Можно остановиться на море на несколько дней


Можно остановиться на море на несколько дней. - Давай, - ответила Марина, - это всё действительно уже совсем неприятно.
На следующее утро я был один. Собака естественно ушла с ними, проводив их, как я потом узнал, до самого автобуса. С тех пор этой собаки я больше не видел. Пожилую же даму с пошатнувшимися понятиями о любви животных я случайно встретил уже перед самым отъездом. Оказалось, что она совершала пешее путешествие и нигде не собиралась останавливаться дольше, чем на одну ночь, произвольно выбирая место для стоянки.

Так что собака не сбила её планов.
Сидя в одиночестве у костра ясным солнечным утром, я вновь ощутил уже привычную здесь благодать. Свежий и немного прохладный утренний ветерок приятно сочетался с тёплыми лучами утреннего солнца, внезапно вывалившего из-за горы. Я вполне понимаю наших дальних предков, называвших солнце Богом. Его лучи мгновенно пробили сумрак густого леса.

Всё заиграло цветами. Вся окружающая природа как будто ожила, встречая своего Создателя. Боже мой! Как же красиво. Что же ещё нужно?

Да ничего. Всё уже есть. Какой-то я стал слезливый.
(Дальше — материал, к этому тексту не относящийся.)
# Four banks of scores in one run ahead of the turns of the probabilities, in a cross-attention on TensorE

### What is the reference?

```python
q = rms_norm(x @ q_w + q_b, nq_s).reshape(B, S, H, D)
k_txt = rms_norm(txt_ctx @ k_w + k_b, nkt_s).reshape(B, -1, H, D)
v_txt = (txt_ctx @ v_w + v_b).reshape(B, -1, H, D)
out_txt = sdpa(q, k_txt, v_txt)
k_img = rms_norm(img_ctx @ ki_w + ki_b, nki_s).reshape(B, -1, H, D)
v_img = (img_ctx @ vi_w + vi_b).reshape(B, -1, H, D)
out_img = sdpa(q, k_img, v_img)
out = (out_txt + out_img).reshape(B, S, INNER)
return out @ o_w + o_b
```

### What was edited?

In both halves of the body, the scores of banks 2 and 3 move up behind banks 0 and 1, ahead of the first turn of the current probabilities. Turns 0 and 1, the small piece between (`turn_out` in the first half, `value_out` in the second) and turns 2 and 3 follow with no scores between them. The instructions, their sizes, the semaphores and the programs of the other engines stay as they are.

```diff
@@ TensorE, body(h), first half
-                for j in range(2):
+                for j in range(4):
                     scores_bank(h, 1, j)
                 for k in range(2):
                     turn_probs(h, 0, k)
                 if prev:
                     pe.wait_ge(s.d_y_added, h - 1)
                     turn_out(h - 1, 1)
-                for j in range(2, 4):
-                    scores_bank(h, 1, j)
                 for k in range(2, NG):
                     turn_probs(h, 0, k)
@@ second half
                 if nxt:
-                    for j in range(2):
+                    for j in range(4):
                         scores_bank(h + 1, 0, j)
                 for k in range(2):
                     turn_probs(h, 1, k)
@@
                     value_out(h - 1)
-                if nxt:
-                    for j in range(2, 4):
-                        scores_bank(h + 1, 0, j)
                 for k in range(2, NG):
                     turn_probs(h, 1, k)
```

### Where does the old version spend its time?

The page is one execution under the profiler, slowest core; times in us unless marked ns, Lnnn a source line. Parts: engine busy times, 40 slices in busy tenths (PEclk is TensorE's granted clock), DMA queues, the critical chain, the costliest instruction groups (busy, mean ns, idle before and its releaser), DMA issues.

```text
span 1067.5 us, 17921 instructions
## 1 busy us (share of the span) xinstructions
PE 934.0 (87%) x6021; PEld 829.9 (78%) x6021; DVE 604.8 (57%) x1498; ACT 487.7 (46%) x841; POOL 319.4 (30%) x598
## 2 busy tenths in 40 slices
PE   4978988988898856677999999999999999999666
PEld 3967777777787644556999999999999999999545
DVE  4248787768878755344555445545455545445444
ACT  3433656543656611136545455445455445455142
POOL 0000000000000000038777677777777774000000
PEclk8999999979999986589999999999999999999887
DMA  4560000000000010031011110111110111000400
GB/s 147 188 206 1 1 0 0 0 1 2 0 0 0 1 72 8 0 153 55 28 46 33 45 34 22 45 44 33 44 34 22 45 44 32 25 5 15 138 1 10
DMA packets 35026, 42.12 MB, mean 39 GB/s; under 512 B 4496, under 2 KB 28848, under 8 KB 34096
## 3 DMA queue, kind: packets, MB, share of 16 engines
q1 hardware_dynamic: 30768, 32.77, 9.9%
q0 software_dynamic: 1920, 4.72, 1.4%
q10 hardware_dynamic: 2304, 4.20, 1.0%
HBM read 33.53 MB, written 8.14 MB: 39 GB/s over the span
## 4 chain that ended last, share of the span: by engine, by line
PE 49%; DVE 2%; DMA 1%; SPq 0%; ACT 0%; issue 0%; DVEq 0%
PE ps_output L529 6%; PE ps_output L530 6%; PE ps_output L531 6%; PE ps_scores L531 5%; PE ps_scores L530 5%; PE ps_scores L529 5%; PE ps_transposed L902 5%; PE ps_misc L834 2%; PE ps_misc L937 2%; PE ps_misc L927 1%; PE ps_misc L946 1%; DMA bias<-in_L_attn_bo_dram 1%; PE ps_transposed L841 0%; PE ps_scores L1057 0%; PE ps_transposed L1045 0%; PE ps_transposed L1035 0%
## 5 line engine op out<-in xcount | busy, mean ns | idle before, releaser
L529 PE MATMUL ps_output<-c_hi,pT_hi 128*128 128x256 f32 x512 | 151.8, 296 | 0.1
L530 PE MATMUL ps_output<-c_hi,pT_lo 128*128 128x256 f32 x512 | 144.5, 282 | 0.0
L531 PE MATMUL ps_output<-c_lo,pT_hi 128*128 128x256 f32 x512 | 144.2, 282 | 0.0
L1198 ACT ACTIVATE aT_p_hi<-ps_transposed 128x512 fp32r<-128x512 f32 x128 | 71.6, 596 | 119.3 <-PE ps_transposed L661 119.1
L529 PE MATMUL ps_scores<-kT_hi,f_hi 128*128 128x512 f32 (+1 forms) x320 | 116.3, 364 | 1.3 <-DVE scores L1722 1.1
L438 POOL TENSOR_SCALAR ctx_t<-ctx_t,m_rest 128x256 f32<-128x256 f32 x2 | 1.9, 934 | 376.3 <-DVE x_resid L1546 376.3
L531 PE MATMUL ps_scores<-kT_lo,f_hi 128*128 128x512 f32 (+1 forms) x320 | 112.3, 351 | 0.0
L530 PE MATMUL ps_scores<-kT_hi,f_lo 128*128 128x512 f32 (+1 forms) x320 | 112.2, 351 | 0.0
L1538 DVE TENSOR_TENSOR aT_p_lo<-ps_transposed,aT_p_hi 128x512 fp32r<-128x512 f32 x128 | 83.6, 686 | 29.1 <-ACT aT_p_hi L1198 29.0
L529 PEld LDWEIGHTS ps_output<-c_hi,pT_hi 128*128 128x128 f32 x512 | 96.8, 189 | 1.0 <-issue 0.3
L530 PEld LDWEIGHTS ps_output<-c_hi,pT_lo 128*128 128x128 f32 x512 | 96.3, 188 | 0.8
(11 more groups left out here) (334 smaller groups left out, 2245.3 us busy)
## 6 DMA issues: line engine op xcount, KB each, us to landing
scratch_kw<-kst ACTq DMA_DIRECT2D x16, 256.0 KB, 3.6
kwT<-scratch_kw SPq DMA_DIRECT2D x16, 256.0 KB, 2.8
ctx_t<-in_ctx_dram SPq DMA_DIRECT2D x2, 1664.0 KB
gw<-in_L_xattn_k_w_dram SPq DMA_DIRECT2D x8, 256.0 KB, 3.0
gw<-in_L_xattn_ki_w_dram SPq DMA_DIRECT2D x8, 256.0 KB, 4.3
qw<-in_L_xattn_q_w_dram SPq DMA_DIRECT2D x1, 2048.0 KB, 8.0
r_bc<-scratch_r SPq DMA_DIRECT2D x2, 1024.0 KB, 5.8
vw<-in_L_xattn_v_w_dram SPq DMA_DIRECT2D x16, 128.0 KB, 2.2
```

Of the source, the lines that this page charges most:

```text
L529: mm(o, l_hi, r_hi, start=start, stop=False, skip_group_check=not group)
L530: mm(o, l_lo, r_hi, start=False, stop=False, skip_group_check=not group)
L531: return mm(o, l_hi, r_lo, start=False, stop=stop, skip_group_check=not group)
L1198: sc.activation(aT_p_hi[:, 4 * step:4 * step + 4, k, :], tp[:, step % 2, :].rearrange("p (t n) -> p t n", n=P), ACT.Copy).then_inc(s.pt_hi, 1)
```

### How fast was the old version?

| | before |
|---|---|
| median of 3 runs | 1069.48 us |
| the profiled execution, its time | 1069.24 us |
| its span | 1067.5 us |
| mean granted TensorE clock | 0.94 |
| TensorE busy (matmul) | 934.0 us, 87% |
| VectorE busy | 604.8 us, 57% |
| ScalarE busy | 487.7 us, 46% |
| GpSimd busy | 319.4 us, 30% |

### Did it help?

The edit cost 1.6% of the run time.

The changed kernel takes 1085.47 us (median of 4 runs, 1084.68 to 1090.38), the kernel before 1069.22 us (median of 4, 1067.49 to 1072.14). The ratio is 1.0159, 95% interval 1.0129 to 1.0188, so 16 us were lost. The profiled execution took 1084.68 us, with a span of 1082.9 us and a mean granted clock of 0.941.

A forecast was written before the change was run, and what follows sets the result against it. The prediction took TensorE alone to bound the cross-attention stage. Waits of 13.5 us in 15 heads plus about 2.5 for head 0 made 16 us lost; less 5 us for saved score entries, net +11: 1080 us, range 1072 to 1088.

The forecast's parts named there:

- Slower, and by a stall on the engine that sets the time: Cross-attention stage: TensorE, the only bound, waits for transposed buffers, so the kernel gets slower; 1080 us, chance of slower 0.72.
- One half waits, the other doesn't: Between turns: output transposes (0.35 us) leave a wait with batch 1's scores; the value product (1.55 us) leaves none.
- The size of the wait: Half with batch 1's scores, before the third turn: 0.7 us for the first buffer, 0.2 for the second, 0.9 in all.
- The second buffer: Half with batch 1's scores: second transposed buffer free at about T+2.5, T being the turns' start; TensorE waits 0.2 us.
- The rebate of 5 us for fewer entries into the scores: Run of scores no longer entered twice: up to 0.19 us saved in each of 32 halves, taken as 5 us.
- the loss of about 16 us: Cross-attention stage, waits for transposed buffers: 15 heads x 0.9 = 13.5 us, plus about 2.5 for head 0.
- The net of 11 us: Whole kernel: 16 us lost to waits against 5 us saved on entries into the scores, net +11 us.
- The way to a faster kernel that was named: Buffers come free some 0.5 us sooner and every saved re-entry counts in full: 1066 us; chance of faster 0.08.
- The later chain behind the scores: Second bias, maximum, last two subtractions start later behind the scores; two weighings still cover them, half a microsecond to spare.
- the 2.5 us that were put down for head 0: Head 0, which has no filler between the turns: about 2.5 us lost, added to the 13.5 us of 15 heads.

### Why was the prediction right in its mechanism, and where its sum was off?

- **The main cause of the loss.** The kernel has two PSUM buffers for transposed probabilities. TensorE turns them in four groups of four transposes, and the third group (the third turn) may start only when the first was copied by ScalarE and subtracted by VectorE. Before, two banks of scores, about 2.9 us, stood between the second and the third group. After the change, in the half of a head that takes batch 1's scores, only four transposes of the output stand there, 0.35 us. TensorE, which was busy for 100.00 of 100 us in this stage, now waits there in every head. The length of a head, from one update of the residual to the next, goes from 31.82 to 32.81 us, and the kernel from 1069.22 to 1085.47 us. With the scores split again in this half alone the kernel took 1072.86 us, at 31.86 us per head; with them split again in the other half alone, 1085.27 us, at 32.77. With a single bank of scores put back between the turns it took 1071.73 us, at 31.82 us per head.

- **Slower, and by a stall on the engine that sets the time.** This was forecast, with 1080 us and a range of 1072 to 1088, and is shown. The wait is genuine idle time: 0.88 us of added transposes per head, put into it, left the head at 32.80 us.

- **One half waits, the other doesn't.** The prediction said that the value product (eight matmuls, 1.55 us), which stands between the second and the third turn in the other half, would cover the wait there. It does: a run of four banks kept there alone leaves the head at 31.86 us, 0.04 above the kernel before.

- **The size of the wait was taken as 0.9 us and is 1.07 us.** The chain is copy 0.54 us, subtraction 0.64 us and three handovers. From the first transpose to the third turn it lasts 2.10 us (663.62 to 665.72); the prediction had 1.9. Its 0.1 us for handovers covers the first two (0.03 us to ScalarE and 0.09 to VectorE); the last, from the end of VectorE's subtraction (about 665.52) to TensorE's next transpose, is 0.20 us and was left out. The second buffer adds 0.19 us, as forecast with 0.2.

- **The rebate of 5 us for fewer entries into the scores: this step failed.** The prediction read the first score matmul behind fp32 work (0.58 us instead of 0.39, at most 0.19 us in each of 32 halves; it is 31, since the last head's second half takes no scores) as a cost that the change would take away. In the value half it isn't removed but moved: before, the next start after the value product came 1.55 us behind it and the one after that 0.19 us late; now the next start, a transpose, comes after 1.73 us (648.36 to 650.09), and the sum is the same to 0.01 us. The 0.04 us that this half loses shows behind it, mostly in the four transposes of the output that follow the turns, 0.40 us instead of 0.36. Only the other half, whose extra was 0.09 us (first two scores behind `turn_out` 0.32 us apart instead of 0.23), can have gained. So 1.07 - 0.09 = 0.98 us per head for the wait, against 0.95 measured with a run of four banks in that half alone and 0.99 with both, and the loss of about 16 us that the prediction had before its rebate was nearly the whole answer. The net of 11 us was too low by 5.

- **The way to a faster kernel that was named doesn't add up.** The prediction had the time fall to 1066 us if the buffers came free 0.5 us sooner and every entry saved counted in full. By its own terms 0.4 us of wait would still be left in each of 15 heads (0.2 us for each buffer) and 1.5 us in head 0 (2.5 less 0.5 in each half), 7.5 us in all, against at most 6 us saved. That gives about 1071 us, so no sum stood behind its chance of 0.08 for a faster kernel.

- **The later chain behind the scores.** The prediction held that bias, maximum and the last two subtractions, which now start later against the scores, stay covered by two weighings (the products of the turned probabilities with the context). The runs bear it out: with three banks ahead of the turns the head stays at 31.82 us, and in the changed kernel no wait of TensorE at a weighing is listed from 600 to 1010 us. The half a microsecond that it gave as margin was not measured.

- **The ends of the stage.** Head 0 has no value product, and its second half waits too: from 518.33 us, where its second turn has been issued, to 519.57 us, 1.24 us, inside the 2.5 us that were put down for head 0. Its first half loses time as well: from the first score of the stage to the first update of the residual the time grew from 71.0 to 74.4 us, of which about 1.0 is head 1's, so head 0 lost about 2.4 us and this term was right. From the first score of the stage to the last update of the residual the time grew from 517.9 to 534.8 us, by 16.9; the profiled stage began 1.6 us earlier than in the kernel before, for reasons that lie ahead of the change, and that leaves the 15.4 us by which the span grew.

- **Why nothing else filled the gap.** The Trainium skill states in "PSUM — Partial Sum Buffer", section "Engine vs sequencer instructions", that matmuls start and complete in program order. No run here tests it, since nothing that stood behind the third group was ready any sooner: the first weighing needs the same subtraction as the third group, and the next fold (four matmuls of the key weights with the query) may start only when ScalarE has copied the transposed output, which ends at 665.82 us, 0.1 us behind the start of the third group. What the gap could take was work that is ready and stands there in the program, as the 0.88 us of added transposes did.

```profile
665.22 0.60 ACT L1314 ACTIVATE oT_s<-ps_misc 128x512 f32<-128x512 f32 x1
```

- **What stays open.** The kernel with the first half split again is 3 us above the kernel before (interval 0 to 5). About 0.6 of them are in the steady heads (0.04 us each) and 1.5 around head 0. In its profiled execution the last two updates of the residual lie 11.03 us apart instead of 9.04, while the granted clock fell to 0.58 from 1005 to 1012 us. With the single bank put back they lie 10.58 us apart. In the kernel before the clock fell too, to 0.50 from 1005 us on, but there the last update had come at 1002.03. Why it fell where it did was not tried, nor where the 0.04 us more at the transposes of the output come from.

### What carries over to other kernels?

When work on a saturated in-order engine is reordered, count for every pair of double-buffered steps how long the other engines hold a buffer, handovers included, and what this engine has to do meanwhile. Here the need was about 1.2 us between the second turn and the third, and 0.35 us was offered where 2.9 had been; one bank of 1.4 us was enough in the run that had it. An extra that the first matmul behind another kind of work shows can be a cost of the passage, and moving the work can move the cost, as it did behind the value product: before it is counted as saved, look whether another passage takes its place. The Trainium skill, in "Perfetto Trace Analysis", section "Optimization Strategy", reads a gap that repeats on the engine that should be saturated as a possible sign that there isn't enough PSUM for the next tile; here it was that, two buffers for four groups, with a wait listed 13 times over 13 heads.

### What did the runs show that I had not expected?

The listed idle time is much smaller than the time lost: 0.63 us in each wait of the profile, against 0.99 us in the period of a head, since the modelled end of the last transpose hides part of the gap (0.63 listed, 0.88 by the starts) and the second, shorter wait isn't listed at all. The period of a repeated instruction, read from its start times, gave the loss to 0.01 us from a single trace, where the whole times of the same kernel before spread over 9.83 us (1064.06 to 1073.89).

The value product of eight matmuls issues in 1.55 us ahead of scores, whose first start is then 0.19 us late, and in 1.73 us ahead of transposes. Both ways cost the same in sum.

Слёзы так и наворачиваются, как только вижу что-то трогательное и красивое.
Я снова сидел, просто впитывая энергию этого места. Все дела, практики, упражнения, всё казалось второстепенным сейчас. Хотелось просто быть.

Быть, и всё. Теперь это казалось совершенно достаточным. И тут со мной произошло то, что я впоследствии назвал приступом счастья. То, что я назвал это состояние приступом, совсем не означает, что я от него страдал.

Просто слово приступ наиболее подходяще для описания этого состояния.
Приступ счастья пришёл внезапно, как потом внезапно и ушёл. Когда он приходит не хочется двигаться, а лишь чувствовать, воспринимать. В этот момент по телу прокатывается волна счастья. По-другому трудно назвать.

Извините уж за бедность речи. Всё остальное превращается лишь в фон. Есть только эта волна.

Восприятие направлено только на неё. Я никогда не пробовал наркотики и не могу проводить такие сравнения. Но думаю здесь есть некоторое подобие, выраженное в доминантном, преобладающем характере этого состояния.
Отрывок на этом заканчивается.